Immigration and Customs Enforcement (ICE) agents could wear body cameras on immigration patrols, a Republican senator has suggested, in a concession that could pave the way to an agreement on Capitol Hill to fund the much criticized agency.
Ron Johnson, a GOP senator from Wisconsin, said he did not “have a problem” with ICE officers wearing the cameras, one of the key demands made by Democrats who are currently blocking the agency’s financing.
“I don’t have a problem with that personally,” Johnson, the chair of the Senate’s homeland security committee, told CNN’s Dana Bash on the State of the Union program.
Wearing body cameras has been among the conditions attached by Democrats to agreeing to continued funding of the agency, whose operations have come under fierce scrutiny over its patrols in Minneapolis following the fatal shootings of two people, Alex Pretti and Renee Good.
Democratic senators have refused to vote for a spending bill that funds the Department of Homeland Security without reforms in the way ICE conducts patrols.
In addition to cameras, Chuck Schumer, the Democrats’ leader in the Senate, has called for an end to roving patrols and new rules requiring judicial warrants before entering people’s homes to carry out arrests.
He has also demanded that agents be prohibited from wearing masks and carry proper identification.
The list of demands also includes a universal code of conduct governing the use of force by federal law officers.
Schumer has called the proposed changes “commonsense changes”, adding: “If Republicans refuse to support them, they are choosing chaos over order, plain and simple.”
Agents have come under fierce criticism for arresting and pepper spraying demonstrators and observers who are filming or following them, activities that civil liberty lawyers insist is protected under the US constitution’s first amendment.
Johnson told CNN that agents were “on hair-trigger alert” and claimed some had been shot at and had their cars rammed by protesters. He conceded Bash’s point that wearing body cameras might serve to illuminate such situations.
But he rejected the call for judicial warrants, portraying that as the Democrats’ central demand and a “sneaky way” to derail Donald Trump’s immigration agenda.
“This is immigration law that has always been adjudicated through … administrative judges,” he said. “We’ve got millions of cases backlogged. We’re talking about general criminal law. You’re talking probably hundreds of thousands of cases. We have millions of cases so demanding judicial warrants is their sneaky way of basically neutering our ability to enforce our immigration laws.”
The Senate passed a package of five measures last Friday to fund government departments until next September, as well as a bill to continue homeland security operations for two weeks.

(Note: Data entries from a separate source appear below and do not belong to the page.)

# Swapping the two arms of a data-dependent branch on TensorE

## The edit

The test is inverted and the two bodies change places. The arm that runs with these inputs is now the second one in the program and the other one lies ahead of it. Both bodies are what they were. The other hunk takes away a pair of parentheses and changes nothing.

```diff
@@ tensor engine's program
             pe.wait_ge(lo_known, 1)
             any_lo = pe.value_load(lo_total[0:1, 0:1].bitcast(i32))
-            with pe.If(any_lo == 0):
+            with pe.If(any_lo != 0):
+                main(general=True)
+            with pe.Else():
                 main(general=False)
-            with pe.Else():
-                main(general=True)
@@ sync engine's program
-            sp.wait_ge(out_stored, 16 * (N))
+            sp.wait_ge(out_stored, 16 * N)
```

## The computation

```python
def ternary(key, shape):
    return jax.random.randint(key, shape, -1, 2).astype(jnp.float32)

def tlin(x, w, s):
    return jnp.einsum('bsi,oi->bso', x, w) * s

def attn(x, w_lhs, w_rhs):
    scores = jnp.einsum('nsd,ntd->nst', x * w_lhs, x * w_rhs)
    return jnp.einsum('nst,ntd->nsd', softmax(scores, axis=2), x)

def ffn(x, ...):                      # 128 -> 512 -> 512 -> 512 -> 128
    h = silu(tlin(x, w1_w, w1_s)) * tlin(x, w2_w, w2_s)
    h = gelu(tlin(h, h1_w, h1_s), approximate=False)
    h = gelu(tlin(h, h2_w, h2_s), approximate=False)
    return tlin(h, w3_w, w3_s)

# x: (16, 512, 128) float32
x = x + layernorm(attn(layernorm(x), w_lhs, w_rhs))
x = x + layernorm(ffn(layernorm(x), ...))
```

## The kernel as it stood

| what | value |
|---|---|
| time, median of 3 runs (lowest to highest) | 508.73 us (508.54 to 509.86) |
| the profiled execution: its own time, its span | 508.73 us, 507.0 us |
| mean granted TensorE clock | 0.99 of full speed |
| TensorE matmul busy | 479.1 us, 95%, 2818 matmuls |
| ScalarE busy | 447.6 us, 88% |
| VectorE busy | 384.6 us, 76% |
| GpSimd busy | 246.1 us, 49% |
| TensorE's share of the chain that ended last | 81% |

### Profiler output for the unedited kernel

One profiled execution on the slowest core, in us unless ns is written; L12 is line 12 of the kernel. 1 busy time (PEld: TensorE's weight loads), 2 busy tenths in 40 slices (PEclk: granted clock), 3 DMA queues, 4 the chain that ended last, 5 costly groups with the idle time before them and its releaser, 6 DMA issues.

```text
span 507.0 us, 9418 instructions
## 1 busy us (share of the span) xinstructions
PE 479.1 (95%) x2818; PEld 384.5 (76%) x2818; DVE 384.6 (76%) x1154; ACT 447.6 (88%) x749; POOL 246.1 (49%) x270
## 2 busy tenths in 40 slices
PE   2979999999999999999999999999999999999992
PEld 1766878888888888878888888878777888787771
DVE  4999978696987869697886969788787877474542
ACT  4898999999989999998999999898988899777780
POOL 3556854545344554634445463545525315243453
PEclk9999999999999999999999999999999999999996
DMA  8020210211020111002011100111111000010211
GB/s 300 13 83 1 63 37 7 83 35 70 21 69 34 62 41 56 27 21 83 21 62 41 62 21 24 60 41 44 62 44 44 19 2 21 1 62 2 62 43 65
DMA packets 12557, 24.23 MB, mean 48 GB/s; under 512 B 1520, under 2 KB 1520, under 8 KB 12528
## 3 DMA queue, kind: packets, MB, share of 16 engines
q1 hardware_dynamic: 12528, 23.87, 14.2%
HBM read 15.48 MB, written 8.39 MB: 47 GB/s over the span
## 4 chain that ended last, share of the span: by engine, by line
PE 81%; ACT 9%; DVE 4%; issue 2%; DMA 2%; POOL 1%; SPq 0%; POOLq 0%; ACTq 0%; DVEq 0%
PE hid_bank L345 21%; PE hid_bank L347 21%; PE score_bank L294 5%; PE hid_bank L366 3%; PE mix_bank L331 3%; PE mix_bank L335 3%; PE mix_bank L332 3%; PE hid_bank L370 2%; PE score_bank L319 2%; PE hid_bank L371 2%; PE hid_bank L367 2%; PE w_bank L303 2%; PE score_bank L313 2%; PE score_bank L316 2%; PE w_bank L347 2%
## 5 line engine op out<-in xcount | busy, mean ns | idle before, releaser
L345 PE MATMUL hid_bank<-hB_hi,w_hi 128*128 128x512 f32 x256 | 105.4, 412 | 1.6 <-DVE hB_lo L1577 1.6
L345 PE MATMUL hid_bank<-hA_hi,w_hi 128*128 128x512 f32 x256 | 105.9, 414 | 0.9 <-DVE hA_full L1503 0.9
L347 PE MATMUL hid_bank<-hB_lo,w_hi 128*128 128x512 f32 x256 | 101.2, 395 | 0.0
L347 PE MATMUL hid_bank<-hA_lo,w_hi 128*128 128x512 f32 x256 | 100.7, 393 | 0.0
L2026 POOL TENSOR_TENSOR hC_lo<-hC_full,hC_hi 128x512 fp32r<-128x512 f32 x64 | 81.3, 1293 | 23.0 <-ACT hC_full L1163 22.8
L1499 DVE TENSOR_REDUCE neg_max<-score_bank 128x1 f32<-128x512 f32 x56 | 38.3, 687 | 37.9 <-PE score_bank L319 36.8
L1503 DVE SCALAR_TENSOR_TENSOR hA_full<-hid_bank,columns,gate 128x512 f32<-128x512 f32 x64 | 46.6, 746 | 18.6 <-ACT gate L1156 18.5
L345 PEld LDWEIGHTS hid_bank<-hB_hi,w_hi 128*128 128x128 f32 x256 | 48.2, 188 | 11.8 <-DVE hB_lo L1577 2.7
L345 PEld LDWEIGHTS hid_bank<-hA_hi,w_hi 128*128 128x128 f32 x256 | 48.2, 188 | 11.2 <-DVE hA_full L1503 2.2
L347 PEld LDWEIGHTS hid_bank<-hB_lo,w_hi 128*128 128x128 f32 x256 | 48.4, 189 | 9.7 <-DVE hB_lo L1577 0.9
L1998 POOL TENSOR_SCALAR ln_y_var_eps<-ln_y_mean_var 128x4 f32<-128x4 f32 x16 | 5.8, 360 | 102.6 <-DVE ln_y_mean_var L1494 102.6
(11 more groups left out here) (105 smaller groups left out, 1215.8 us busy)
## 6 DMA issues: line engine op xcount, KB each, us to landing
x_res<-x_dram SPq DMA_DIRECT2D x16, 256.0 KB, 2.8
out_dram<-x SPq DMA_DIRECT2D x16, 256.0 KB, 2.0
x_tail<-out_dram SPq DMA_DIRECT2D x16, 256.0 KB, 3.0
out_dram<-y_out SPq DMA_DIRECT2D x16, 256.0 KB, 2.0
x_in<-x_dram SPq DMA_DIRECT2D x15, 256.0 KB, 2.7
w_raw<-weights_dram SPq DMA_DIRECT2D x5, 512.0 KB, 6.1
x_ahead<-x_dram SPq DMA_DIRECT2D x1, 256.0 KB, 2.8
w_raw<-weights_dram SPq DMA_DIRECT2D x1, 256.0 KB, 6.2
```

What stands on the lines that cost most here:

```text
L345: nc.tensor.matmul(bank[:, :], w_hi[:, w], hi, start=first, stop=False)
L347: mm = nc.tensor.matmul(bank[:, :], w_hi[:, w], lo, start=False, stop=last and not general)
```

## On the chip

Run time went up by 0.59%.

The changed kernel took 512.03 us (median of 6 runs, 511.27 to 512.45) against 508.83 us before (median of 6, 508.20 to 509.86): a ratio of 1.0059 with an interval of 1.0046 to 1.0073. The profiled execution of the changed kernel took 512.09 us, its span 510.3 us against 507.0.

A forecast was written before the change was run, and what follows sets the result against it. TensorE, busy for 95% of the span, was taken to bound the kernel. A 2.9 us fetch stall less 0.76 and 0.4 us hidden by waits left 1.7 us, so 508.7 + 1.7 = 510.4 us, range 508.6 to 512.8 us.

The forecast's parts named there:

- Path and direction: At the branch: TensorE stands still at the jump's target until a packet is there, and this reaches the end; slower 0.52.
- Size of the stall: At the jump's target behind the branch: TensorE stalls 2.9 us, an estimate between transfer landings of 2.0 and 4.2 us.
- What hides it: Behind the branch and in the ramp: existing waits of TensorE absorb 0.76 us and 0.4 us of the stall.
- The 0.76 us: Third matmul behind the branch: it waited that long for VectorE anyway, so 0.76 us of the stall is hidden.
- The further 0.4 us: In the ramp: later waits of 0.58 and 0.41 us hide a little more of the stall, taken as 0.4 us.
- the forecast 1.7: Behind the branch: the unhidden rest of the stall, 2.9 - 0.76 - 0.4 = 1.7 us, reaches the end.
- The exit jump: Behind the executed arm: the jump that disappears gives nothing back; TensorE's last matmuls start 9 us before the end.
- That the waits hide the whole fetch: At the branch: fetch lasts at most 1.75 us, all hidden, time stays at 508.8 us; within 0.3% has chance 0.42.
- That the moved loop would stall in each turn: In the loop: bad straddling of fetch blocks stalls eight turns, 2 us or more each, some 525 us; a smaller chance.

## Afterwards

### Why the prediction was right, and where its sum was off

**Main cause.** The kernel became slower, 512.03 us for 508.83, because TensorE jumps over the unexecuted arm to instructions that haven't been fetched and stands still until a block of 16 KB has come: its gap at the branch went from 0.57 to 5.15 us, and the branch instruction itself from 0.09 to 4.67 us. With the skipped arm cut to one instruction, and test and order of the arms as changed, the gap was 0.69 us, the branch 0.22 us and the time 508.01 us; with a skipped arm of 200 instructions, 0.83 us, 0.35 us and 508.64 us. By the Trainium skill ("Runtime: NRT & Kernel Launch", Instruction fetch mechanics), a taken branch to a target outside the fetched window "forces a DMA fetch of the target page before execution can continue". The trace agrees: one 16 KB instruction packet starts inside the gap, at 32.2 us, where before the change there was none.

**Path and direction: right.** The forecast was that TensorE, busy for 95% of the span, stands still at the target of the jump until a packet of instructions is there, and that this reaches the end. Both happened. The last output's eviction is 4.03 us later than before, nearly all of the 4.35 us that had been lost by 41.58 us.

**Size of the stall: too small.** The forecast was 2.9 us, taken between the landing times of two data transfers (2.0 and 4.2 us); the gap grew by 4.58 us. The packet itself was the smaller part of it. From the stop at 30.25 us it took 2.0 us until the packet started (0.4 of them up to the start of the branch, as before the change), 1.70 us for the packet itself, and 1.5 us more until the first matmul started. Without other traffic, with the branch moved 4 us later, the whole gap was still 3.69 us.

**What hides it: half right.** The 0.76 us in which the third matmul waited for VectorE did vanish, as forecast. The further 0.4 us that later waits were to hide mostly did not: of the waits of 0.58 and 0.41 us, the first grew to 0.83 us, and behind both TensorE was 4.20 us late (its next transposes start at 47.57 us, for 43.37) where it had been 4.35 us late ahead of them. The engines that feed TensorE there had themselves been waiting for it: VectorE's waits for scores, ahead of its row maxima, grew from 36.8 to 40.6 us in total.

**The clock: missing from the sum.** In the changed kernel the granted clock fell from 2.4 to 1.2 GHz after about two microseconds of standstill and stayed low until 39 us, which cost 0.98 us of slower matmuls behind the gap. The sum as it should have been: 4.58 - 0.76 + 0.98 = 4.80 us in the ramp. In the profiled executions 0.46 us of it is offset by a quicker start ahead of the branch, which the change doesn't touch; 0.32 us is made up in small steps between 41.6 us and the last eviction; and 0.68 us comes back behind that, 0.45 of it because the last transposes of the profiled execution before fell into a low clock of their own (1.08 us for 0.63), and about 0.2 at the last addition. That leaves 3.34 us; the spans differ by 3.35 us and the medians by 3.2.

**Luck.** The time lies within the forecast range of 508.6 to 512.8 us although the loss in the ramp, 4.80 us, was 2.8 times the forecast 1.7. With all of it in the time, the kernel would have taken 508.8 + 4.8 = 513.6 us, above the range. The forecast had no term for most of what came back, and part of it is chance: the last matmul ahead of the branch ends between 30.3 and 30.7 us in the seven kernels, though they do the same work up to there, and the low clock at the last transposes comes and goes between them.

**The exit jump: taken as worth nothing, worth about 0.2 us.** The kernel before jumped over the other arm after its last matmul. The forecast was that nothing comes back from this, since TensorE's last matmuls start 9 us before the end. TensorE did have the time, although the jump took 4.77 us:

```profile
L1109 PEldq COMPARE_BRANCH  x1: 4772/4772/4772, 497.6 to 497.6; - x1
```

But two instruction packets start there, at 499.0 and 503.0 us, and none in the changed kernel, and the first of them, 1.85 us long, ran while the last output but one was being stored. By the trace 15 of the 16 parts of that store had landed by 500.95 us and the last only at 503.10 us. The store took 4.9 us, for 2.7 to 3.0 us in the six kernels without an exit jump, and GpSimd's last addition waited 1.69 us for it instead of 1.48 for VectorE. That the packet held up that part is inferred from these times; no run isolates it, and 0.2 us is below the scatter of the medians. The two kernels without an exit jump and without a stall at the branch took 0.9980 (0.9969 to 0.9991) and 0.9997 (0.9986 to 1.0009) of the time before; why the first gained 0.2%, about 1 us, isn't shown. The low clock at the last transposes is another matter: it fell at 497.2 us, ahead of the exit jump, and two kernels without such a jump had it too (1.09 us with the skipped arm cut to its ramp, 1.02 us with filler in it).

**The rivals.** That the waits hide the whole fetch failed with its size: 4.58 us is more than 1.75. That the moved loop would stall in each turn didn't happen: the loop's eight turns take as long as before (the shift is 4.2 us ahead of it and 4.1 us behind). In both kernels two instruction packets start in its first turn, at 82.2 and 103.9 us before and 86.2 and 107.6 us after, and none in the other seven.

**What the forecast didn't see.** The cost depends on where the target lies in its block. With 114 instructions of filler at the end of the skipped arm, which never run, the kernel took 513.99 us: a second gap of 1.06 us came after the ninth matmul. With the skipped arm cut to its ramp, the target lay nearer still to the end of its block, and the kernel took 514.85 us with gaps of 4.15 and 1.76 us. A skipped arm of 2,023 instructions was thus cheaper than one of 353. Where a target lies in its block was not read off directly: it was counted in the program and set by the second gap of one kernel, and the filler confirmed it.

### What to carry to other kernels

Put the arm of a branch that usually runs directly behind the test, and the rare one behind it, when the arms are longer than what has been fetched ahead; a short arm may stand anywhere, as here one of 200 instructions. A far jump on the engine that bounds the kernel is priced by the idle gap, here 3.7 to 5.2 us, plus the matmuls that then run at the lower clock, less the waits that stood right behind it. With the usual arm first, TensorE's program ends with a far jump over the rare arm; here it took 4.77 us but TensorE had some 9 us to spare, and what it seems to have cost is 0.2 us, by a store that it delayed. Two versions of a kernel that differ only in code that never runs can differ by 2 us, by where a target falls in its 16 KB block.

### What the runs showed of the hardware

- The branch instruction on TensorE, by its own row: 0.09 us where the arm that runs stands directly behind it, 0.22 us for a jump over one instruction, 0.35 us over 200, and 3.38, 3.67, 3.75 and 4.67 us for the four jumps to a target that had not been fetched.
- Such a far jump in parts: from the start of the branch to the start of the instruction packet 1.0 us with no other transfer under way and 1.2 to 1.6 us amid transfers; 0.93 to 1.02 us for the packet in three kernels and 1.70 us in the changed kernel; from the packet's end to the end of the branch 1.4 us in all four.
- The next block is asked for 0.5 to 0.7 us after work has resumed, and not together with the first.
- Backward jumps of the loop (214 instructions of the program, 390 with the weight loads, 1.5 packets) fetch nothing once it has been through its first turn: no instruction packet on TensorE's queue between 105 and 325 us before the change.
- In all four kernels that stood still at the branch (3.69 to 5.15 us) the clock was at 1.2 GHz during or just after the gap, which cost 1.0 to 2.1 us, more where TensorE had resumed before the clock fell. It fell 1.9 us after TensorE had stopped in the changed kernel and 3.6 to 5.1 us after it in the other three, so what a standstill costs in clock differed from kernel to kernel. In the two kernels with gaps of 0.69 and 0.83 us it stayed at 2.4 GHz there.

The House of Representatives will consider the legislation this week. Democrats in the House are expected to continue demands for reforms to ICE’s activities after its caucus met on Sunday to plot a strategy.
Hakeem Jeffries, the party’s leader in the House, echoed Schumer’s demands in an ABC interview on Sunday.
“ICE agents should conduct themselves like every other law enforcement agency in the country as opposed to running around – masked thugs, in many instances unleashing brutality on law-abiding American citizens,” he told the network’s This Week program. “What is clear is that the Department of Homeland Security needs to be dramatically reformed.”